Whenever a node is seen with both a sufficiently large number of

  seens, and a sufficiently balanced number of differing symbols,
  "clone" the node so that the Markov chain branches on the
  previous node.  This is to split the chain where the current
  state is insufficient to model the underlying process.  This
  only can work if the Markov model somehow contains a merge;
  otherwise each node can only be reached from a single other node
  (and so on, all the way back to the START node).
  In Cormack's version, when you run out of free nodes, you must
  reinitialize the storage and rebuild the model (using only the
  last part of the corpus data), but there are ways to merge
  similar nodes (see "advanced methods" below) to get more free
  nodes without throwing away data.
  Note - there is a "classical" method for building a hidden
  Markov model, but it's O(n^2) in the number of nodes in the
  output model!  It basically uses hillclimbing techniques to form
  the convex hull and then climbing to the local top of the hull
  repeatedly.  That's fine for small HMMs but here, when we may
  have a million nodes, that's way too slow.

Method 1 - for both initial-loop or terminated Markov chains

      Follow the Markov chain from START, incrementing the seen-0
      and seen-1 bits of the Markov chain.  When you hit a 0 or 1
      choice pointing to NULL, grab an unused node off of the free
      list.  If the free list is empty, use an advanced method to
      get more.
     Advanced Method - Cloning a Node
  If a node has more than one infeeder, there is always the
  possibility that the node really should be two nodes.  This
  could happen either because of a prior merge, a prior clone, or
  because the initial node setup had a loop in it (which it may or
  may not; it can work both ways.)
  A node should be cloned when there is a sufficient number of
  incoming events to be statistically significant, and the
  outgoing events are sufficiently balanced (i.e. the current node
  is of sufficiently low predictive value - that is, it's high
  entropy no matter what you do ) to lend credence to the idea
  that this one node really represents two states and splitting
  the node is a good idea.
  Of course, there's no reason (or way!) to clone a node that has
  only one infeeder even if the node state itself has low
  predictive power; in this case what's really happening is that
  the real corpus' hidden Markov model is diverging at a prior
  node.  There simply isn't any predictive state available.
  Topic for further work - given only a single infeeder, maybe we
  should back propagate the "split" up the chain of single priors
  until a state is found with at least two infeeders, and clone
  *that* node and all successor nodes down to the current node.

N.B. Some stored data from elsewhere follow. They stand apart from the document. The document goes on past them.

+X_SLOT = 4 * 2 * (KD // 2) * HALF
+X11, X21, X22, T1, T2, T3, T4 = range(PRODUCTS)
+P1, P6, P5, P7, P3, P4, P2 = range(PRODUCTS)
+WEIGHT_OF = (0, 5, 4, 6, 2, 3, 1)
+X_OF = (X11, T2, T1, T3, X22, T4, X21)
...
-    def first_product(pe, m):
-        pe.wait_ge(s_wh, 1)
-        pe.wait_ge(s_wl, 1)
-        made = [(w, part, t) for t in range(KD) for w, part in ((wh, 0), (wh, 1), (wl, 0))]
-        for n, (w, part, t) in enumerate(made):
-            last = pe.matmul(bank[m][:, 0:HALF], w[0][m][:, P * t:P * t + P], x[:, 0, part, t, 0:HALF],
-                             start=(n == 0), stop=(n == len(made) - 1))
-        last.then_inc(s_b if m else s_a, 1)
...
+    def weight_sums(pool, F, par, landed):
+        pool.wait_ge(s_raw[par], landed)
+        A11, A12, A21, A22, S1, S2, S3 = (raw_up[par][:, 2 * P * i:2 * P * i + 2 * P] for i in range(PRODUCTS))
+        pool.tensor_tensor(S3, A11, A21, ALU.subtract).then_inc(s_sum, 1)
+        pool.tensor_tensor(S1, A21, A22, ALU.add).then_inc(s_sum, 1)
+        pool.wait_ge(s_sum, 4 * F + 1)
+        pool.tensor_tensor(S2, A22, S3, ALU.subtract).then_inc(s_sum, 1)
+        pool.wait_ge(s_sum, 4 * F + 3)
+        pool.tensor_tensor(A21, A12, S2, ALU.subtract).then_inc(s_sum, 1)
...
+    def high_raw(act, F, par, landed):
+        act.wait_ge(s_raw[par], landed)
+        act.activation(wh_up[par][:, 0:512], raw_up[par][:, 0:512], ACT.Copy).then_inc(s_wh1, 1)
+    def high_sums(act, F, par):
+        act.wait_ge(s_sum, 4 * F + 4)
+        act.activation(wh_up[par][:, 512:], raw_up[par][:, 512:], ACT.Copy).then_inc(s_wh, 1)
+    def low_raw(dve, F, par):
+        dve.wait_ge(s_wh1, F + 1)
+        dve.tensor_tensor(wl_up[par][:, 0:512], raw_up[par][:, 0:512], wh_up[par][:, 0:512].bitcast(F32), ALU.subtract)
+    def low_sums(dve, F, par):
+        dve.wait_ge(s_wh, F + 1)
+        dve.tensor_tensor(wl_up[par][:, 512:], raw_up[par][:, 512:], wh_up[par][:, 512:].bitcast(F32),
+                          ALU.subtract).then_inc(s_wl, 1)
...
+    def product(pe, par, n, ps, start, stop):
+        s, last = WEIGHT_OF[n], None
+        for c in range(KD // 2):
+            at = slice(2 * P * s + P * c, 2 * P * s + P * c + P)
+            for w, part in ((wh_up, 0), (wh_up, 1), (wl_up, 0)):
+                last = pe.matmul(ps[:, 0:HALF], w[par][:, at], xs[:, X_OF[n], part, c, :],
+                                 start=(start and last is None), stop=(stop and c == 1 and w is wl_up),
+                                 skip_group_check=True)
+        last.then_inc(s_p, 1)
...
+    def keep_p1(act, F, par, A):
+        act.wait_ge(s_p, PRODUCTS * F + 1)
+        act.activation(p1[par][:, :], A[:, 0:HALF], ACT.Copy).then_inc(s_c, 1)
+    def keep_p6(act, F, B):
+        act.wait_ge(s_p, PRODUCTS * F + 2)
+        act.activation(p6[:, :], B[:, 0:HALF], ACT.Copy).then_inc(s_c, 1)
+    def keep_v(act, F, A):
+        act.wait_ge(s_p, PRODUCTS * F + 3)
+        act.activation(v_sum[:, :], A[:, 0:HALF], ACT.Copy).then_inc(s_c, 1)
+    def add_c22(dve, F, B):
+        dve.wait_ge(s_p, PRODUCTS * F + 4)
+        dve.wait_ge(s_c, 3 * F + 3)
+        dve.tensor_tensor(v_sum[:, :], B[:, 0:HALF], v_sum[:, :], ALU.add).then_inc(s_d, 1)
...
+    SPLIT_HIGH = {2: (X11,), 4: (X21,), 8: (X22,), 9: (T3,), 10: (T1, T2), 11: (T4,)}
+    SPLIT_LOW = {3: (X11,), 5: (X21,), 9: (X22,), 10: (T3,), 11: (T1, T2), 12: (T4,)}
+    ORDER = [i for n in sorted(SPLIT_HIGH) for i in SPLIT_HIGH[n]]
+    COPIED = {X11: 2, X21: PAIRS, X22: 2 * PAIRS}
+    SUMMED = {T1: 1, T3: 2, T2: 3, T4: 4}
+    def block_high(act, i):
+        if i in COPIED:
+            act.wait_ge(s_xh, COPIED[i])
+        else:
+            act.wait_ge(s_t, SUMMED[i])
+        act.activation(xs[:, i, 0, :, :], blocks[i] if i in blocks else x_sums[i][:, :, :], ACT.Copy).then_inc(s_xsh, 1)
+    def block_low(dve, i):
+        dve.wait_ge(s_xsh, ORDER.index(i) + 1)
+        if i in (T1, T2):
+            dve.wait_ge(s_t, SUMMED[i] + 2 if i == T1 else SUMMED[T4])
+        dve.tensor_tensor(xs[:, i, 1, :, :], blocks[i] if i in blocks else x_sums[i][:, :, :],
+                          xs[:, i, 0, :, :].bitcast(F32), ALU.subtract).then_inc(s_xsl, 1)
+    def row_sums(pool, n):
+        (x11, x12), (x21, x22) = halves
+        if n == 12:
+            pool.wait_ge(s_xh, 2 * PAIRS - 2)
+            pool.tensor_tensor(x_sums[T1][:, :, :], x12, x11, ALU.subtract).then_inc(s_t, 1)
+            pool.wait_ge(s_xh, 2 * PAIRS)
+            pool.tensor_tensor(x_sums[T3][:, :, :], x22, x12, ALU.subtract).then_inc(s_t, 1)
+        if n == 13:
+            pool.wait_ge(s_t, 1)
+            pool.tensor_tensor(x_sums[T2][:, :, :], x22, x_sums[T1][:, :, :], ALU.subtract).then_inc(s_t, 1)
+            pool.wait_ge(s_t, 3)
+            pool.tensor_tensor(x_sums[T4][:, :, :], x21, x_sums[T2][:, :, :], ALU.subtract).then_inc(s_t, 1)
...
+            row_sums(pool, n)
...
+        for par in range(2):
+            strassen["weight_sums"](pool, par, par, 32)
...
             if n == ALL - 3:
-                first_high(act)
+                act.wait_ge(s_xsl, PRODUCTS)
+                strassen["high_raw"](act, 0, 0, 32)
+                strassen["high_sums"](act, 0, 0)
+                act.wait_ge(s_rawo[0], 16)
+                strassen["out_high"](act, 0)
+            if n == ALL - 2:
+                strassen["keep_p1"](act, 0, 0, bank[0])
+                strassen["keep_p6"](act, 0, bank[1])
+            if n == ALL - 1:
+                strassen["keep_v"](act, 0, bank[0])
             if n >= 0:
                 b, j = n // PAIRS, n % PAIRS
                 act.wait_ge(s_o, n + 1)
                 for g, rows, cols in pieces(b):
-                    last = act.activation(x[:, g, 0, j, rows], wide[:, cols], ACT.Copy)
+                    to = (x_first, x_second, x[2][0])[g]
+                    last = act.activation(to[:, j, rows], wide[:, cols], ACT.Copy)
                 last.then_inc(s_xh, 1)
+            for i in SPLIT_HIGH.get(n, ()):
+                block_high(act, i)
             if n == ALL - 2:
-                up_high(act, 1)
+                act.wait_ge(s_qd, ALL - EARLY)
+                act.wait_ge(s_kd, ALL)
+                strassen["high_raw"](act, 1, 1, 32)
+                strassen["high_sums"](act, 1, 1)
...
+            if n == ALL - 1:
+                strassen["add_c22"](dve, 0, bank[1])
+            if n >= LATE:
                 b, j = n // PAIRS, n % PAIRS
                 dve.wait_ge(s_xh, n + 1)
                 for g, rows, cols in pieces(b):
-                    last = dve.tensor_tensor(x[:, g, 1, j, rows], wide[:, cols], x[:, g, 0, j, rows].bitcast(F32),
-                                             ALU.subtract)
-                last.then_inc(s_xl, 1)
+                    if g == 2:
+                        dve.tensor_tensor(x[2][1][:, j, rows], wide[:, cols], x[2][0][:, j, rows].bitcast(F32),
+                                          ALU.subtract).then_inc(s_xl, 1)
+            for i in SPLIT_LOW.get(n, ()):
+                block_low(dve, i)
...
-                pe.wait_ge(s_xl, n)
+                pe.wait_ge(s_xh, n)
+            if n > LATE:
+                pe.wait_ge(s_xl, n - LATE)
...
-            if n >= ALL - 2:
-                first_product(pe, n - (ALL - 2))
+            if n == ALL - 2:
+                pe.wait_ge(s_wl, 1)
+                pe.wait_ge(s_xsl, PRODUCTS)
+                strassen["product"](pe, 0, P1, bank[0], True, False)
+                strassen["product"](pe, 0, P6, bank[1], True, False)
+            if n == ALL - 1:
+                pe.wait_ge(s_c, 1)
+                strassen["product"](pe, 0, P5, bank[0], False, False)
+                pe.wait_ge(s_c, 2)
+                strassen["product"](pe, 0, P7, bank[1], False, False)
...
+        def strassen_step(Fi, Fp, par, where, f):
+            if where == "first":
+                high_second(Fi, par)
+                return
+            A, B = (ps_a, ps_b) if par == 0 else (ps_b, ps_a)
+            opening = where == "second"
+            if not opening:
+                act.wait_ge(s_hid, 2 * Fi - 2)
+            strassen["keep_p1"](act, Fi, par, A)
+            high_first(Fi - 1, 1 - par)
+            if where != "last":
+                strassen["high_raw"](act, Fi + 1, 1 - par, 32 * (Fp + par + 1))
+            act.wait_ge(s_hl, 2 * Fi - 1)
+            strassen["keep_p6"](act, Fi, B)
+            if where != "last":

  Note that if we hit the START node we don't do this as there's
  no way to clone START.  
  The simple and obvious way to clone a node of low predictive
  power is to keep track of the previous node while doing a
  training traverse, and only clone off the path from the previous
  node.  This means creating a new node with the same successor
  nodes as the current node (or not; it depends on whether the
  current node has a successor or is "end of the line"), and has
  only a single infeeder, which we know is at best a single line
  of prior states of arbitrary length, and at worst a series of
  nodes that all looked similar at some time in the past.
         Advanced methods - getting free nodes by merging nodes
NOTA BENE: the code to implement merging is not debugged because the
 open-graph training with crosslinking works so well.  Consider
  this stuff more as "design notes for the future".

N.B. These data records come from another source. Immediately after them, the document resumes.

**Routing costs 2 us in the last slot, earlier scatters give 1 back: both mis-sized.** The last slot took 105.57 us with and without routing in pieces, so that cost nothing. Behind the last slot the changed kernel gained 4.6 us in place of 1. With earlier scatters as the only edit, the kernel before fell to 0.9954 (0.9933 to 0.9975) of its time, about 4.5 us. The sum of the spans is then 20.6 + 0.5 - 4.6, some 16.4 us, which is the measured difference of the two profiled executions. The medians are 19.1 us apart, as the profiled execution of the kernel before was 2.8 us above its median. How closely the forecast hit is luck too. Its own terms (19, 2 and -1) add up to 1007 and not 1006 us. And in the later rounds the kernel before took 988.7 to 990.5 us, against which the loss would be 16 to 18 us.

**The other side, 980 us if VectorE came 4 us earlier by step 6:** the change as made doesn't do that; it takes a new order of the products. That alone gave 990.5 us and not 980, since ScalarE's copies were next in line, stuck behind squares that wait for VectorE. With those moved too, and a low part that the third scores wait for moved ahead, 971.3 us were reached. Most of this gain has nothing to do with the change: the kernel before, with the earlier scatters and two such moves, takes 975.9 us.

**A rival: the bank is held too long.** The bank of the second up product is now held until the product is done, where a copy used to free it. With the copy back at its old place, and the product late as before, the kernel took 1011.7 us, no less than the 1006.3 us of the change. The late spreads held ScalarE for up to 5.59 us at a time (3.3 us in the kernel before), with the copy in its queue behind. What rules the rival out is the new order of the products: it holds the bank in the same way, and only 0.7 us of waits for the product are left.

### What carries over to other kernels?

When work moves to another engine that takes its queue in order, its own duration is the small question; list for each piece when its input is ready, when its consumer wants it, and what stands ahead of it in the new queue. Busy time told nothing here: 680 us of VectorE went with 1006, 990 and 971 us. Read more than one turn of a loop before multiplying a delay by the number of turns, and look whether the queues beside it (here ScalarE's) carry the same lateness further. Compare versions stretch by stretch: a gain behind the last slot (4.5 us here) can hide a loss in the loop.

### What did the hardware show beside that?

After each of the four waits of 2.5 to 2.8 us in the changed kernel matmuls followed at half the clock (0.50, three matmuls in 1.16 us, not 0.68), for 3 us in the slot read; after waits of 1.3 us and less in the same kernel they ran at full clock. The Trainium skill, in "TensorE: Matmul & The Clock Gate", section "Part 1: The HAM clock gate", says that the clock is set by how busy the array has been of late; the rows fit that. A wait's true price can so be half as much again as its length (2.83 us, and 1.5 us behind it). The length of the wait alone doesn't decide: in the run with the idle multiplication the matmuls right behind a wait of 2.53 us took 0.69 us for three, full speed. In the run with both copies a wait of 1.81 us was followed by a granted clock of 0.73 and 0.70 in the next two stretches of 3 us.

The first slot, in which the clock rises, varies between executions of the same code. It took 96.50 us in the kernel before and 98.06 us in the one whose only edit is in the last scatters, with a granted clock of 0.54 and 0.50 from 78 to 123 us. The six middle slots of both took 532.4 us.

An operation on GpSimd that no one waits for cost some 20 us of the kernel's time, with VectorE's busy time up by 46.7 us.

  merging nodes - in order to represent loops in the markov model,
  it's sometimes necessary to loop back into prior Markov states.
  Finding the appropriate prior state can be a hassle.  Cormack and
  Lai both postulate a "way" to find the appropriate prior state,
  but don't describe an efficient way to do so.
  Here's a shortcut, using arithmetic to get an infinite impulse
  response out of a floating point number; the already established
  node with the closest floating point number to the current
  generated floating point number is the "closest node".  This is
  a different version of "arithmetical coding", but it can be
  lossy (in a controlled way).  See the Guazzo coding method in
  Cormack's paper - note that we do NOT use Guazzo coding for 
  generating output but rather just for quickly finding the node
  whth the closest prior state for us to jump to when we run
  off the edge of a model.
  Clearly, one could weight the prior bit by a factor of 1/2
  (really 1/(2^1)), and weight the prior float by 1 - (1/2) in
  which case the prior float's mantissa is just the last N bits,
  in reverse order.  Unfortunately, this also gaurantees that
  prior history utterly disappears as soon as it rolls out of the
  number of bits in the matissa of the local floating point
  More interesting is larger values of the exponent; for example a
  value of 2 yields a half-bit fractional representation, so an
  error of 1 bit seen N steps in the past is overrideable by two
  correct bits at N+1 and N+2 bits in the past.  For example, the
  with an exponent of 2, the most recent bit has significance
  1/4 = 0.250, while the second-most-recent is 3/4 * 1/4 = 3/16 =
  .1875, and the bit before that is 3/4 * 3/16 = 9/64 = .04687,
  and so on.
  Higher exponents just stretch out this series even further.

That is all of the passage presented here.